TASK INSTRUCTIONS:
If a line in the data below holds the word "reciprocal", copy it.

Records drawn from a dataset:
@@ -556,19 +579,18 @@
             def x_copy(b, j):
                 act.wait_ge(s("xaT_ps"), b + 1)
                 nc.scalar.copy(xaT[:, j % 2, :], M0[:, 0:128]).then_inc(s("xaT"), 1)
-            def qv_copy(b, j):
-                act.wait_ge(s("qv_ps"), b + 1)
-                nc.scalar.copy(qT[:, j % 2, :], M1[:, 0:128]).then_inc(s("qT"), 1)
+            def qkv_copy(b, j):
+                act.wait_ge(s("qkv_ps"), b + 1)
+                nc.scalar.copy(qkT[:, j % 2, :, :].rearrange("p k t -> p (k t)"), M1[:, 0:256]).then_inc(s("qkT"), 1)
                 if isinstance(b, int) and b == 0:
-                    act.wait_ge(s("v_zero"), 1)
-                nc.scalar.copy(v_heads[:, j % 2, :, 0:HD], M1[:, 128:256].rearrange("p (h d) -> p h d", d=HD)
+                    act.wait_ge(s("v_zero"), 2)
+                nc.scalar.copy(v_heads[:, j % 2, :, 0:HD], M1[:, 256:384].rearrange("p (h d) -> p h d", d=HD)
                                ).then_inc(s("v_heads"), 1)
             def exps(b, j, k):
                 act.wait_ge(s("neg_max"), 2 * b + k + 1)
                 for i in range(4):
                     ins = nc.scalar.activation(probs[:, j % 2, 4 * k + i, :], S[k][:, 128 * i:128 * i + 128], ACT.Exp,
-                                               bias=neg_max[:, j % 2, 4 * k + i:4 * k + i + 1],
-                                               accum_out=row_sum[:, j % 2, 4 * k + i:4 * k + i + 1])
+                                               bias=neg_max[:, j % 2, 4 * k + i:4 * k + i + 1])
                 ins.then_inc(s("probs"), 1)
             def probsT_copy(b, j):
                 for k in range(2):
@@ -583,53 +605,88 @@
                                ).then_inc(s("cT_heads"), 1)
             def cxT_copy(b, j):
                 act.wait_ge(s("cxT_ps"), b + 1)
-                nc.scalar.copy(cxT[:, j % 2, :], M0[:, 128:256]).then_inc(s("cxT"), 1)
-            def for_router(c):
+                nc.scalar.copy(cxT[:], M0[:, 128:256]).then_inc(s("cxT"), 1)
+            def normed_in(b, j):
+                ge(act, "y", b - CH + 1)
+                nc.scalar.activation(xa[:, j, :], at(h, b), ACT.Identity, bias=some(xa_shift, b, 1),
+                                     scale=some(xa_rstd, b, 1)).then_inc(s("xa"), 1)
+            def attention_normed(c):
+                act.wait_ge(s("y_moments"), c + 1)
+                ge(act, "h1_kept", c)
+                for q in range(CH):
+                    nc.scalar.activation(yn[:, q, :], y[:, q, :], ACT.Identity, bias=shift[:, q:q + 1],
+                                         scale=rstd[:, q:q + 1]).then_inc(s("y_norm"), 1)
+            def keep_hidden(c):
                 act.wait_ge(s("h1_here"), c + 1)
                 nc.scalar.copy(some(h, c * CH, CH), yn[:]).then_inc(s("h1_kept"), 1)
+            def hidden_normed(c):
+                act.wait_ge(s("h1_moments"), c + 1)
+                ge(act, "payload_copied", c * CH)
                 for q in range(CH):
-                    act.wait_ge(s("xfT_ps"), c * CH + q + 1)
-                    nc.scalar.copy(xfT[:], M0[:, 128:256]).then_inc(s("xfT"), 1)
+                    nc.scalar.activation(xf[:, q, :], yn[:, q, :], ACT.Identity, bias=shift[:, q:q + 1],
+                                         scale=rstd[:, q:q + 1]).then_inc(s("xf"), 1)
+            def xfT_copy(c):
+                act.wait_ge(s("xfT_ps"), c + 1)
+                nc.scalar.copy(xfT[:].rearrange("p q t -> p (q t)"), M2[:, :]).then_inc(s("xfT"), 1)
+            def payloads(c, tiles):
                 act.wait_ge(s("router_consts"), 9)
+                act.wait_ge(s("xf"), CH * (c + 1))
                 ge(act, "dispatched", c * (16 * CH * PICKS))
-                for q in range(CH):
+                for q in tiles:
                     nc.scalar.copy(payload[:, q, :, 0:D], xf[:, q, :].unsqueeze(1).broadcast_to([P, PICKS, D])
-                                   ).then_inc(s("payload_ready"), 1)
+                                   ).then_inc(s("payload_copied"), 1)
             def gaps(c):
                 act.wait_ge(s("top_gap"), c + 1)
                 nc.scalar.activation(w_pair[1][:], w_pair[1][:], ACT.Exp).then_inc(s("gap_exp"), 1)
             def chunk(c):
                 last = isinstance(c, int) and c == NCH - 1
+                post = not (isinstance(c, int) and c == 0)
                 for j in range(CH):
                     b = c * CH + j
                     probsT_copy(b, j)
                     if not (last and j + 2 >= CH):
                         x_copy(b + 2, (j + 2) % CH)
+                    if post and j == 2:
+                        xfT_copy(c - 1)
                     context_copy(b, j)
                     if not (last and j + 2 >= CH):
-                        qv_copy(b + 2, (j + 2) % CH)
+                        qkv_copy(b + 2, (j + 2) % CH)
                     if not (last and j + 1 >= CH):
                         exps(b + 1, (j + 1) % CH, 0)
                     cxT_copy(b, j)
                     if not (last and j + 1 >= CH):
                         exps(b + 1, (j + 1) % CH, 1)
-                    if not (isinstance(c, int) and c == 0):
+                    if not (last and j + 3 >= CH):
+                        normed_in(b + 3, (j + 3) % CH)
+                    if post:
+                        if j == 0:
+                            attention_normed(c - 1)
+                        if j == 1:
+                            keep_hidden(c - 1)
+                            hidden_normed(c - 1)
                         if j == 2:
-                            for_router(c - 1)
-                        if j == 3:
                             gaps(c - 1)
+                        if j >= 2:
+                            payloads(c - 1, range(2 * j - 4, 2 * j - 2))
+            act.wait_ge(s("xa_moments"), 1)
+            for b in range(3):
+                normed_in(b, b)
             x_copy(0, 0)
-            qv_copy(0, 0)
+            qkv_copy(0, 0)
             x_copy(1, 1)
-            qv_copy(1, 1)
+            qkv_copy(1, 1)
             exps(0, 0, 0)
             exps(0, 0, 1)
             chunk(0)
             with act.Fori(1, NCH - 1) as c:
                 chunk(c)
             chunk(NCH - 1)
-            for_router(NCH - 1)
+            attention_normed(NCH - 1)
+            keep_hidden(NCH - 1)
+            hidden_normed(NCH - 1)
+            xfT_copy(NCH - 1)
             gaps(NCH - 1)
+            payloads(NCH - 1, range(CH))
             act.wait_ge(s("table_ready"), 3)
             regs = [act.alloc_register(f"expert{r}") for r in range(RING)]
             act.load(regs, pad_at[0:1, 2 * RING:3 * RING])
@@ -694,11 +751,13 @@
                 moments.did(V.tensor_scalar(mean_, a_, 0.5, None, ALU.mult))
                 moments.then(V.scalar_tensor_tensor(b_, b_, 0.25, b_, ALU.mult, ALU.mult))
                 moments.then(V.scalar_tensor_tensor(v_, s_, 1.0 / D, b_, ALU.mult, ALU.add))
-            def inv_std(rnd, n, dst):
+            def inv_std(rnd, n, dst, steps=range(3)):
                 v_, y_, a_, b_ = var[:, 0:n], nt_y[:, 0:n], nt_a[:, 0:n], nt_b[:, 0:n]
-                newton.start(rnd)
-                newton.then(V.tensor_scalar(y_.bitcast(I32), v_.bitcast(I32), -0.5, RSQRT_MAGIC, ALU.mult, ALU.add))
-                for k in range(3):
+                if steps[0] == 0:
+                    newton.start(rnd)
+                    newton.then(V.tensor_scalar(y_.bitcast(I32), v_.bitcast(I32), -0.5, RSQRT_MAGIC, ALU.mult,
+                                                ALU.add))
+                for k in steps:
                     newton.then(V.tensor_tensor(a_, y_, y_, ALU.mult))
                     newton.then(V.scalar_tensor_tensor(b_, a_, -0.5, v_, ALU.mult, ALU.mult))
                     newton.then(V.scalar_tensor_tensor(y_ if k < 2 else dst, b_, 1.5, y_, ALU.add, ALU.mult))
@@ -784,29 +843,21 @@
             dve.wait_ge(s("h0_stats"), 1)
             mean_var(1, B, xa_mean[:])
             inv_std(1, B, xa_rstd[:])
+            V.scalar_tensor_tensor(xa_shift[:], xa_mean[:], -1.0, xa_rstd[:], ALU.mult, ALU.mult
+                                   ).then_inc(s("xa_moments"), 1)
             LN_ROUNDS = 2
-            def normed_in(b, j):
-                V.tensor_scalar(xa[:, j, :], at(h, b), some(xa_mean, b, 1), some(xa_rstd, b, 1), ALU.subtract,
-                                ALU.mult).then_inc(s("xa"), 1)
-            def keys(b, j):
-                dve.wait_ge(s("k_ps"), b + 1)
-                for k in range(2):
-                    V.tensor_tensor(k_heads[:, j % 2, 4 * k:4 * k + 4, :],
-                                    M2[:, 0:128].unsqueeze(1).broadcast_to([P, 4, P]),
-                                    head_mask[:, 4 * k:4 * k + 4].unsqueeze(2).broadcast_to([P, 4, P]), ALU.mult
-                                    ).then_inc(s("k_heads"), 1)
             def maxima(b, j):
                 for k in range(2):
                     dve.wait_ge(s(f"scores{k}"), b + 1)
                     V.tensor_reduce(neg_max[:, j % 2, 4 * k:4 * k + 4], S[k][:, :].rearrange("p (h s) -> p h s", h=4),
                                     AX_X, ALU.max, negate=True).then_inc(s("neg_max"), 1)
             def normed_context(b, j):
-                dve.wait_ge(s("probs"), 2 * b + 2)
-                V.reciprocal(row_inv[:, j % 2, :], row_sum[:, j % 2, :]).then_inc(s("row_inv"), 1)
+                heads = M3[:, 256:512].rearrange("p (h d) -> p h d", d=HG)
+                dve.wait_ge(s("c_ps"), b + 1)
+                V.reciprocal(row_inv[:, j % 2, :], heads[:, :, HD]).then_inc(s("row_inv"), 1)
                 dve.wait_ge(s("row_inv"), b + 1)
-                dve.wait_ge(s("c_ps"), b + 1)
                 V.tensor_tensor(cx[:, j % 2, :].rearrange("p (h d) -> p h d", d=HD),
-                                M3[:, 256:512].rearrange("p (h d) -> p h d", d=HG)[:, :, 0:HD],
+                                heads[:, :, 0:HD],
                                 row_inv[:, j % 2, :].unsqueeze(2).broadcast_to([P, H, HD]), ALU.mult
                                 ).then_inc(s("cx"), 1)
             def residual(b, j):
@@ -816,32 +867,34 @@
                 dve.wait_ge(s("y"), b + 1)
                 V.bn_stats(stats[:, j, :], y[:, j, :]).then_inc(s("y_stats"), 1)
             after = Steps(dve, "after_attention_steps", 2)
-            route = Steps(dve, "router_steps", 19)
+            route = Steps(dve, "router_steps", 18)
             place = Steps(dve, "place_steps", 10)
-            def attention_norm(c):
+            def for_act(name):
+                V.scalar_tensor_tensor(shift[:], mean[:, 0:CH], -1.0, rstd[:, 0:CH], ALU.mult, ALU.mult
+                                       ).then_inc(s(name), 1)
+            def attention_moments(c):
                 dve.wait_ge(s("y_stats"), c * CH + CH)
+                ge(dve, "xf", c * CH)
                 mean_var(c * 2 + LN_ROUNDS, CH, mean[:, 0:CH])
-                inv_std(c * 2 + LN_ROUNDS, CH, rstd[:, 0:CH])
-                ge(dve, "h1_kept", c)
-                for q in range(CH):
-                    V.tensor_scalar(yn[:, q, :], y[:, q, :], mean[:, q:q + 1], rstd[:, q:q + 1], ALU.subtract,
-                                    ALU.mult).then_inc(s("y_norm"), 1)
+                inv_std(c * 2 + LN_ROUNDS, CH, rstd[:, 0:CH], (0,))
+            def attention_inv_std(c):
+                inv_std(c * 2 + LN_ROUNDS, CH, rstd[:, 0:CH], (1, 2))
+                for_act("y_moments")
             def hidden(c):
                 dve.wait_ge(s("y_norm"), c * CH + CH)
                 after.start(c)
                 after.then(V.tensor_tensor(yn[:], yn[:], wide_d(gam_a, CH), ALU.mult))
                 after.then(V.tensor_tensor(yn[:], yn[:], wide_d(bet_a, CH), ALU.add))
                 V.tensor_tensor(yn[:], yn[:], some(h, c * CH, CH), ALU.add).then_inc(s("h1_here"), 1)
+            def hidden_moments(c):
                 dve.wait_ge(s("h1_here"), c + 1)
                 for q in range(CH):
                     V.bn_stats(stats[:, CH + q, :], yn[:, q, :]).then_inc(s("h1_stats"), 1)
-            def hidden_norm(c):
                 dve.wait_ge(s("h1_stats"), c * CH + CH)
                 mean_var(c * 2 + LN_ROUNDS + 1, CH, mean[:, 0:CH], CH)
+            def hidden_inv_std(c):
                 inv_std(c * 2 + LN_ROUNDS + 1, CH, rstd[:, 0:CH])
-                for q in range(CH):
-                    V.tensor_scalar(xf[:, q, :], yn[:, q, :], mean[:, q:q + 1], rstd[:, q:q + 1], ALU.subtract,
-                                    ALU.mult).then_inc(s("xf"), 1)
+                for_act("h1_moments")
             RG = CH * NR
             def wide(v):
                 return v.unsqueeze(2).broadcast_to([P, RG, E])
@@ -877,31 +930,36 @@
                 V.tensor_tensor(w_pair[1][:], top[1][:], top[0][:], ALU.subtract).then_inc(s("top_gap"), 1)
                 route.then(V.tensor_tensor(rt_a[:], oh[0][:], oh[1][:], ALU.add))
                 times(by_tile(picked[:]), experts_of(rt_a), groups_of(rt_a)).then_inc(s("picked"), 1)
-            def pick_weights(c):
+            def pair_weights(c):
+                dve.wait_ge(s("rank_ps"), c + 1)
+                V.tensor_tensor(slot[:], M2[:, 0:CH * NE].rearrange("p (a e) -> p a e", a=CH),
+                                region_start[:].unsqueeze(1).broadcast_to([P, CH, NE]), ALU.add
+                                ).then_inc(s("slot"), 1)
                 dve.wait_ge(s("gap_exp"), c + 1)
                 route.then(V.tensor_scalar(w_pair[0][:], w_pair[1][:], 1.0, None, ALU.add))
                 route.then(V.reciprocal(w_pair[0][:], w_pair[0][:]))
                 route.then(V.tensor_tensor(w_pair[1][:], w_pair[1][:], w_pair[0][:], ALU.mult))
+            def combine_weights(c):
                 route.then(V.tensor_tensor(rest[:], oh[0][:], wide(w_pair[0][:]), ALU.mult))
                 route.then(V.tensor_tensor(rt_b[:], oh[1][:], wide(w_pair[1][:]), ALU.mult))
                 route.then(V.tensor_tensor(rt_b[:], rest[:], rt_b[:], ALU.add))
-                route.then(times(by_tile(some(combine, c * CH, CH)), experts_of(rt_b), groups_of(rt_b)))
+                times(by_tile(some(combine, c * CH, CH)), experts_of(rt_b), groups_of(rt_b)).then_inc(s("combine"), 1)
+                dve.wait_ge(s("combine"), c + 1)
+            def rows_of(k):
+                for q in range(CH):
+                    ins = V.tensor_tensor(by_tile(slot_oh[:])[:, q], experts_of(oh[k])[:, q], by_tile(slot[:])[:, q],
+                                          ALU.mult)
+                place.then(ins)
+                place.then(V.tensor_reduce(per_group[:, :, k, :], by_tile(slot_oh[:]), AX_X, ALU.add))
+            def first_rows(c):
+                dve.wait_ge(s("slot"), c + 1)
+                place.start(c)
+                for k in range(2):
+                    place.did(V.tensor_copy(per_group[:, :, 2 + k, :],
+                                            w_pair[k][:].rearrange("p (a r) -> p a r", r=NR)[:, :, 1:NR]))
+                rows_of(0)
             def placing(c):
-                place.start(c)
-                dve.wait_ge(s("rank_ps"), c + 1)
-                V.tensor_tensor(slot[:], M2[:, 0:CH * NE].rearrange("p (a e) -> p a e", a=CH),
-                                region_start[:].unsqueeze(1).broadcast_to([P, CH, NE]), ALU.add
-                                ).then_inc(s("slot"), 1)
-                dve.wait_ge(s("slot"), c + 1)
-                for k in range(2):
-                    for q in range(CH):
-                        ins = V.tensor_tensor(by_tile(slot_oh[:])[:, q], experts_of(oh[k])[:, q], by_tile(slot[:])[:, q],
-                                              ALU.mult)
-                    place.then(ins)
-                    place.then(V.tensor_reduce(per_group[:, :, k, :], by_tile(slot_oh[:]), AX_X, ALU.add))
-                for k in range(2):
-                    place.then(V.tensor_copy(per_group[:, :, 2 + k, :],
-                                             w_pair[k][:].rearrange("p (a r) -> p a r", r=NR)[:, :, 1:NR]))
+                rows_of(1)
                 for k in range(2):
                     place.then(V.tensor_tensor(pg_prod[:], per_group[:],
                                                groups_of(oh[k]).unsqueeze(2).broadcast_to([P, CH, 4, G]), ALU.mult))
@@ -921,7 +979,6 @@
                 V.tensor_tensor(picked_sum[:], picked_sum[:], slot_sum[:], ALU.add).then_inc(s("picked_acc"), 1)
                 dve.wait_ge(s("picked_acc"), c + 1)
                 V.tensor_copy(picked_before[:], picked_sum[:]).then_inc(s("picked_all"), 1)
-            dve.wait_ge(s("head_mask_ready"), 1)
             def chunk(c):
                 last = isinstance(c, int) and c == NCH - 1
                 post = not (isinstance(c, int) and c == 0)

REPLY:
-                V.reciprocal(row_inv[:, j % 2, :], row_sum[:, j % 2, :]).then_inc(s("row_inv"), 1)
+                V.reciprocal(row_inv[:, j % 2, :], heads[:, :, HD]).then_inc(s("row_inv"), 1)
                 route.then(V.reciprocal(w_pair[0][:], w_pair[0][:]))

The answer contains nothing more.